WORK INSTRUCTION. Your response should consist solely of the lines from the one containing "The version read" through the final line of the entries, repeated exactly.

AVAILABLE DATA.
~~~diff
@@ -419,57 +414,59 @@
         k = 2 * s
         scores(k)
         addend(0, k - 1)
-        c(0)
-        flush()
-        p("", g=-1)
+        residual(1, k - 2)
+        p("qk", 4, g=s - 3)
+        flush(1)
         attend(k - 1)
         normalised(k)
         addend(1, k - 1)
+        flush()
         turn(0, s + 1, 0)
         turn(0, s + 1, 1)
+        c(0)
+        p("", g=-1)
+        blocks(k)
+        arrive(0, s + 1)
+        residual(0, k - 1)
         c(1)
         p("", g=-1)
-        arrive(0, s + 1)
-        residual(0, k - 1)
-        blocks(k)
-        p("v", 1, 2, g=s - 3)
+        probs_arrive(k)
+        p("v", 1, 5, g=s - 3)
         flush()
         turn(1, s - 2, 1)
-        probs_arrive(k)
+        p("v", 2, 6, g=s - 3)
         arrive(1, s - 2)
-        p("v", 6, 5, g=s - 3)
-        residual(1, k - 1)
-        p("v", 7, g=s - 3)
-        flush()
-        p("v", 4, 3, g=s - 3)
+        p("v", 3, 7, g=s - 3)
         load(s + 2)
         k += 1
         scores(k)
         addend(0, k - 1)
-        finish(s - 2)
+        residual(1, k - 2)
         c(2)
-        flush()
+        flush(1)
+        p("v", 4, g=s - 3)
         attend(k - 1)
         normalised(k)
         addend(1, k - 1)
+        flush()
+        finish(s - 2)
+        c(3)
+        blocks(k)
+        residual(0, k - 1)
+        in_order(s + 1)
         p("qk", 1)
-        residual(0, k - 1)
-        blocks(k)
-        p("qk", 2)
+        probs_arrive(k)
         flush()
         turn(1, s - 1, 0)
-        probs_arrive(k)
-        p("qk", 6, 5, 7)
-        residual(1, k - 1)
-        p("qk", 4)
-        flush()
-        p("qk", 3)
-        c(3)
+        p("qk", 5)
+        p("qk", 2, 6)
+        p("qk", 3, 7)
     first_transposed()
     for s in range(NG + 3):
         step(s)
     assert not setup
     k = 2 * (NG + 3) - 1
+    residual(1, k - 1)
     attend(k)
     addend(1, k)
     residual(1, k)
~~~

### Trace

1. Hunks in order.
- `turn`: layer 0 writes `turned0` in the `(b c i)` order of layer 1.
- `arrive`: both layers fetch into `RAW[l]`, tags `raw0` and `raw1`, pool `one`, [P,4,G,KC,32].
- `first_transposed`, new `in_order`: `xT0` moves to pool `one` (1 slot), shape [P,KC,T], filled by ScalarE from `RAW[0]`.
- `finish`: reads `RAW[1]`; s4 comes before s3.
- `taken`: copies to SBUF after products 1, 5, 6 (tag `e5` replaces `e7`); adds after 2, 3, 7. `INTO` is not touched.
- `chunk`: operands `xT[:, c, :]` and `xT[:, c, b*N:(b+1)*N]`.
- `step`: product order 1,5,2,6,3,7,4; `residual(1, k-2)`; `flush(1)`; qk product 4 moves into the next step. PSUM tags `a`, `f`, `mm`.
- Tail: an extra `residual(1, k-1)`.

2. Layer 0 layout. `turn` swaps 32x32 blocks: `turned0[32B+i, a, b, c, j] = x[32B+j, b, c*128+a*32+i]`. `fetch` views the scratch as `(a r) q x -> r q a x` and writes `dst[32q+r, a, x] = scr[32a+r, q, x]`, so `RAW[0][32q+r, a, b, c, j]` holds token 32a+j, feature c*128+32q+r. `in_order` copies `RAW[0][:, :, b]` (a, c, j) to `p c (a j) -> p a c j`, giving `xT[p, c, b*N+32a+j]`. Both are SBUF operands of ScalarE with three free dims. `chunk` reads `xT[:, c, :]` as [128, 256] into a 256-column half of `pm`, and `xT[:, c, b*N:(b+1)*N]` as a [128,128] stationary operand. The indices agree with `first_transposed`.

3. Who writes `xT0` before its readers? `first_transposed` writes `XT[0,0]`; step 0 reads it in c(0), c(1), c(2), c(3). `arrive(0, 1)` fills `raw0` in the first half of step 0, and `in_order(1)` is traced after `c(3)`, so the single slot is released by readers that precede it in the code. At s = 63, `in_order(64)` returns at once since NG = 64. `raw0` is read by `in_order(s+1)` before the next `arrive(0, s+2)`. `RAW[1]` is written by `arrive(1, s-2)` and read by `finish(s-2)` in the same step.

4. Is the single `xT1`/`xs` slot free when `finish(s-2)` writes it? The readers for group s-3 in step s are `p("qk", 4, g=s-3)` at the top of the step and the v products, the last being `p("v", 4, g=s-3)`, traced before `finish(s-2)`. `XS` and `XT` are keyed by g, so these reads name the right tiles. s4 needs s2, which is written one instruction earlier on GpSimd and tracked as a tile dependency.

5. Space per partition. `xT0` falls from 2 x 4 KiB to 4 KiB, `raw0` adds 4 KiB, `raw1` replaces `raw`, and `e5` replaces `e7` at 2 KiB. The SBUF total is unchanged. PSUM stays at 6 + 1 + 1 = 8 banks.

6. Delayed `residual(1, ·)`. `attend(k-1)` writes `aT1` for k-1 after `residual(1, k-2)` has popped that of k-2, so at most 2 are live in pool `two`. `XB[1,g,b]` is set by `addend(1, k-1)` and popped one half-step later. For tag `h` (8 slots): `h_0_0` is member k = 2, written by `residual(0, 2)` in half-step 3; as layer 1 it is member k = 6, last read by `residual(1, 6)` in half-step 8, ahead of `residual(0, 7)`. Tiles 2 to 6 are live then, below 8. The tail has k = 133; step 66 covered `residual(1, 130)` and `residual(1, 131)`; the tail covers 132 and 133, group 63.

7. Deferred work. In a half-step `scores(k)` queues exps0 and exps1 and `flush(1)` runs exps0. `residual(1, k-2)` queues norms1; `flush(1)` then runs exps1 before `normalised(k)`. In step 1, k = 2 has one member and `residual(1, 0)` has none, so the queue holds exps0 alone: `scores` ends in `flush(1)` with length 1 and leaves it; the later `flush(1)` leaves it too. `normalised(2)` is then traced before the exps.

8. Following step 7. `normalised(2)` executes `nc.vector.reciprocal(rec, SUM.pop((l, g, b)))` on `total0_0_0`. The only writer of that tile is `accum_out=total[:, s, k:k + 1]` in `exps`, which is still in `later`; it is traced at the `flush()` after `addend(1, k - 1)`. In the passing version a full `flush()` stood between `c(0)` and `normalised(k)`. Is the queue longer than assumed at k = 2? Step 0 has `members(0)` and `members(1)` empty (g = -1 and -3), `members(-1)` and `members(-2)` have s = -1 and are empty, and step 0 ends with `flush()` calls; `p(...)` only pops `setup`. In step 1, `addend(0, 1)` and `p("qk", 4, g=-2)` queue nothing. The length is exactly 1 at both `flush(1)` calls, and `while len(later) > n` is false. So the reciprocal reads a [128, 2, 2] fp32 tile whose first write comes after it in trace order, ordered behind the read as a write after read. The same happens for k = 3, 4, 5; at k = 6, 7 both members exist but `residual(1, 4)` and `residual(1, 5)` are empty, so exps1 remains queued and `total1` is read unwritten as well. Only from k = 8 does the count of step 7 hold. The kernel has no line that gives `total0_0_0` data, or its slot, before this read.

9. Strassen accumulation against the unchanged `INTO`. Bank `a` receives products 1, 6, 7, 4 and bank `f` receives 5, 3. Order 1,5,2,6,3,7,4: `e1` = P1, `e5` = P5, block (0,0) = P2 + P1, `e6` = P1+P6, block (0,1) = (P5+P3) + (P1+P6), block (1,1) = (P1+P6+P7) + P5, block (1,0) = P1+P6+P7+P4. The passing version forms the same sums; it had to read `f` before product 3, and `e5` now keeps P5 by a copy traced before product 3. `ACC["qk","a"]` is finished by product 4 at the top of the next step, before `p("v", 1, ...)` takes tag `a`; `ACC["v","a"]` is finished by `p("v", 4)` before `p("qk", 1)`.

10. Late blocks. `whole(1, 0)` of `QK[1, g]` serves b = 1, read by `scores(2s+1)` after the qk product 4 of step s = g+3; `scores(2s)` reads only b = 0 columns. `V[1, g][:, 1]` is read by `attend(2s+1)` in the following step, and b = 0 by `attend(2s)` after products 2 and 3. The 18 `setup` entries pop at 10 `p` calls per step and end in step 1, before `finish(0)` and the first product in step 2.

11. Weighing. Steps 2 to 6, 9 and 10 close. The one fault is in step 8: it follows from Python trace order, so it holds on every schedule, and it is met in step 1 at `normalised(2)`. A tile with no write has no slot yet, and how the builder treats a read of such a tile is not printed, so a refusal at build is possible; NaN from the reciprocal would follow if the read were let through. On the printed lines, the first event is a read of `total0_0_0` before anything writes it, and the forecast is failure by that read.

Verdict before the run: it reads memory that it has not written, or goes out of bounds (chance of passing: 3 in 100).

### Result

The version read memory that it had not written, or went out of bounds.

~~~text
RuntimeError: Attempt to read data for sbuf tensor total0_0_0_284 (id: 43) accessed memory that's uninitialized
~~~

PROBLEM SOLUTION.
The version read memory that it had not written, or went out of bounds.

~~~text
RuntimeError: Attempt to read data for sbuf tensor total0_0_0_284 (id: 43) accessed memory that's uninitialized
~~~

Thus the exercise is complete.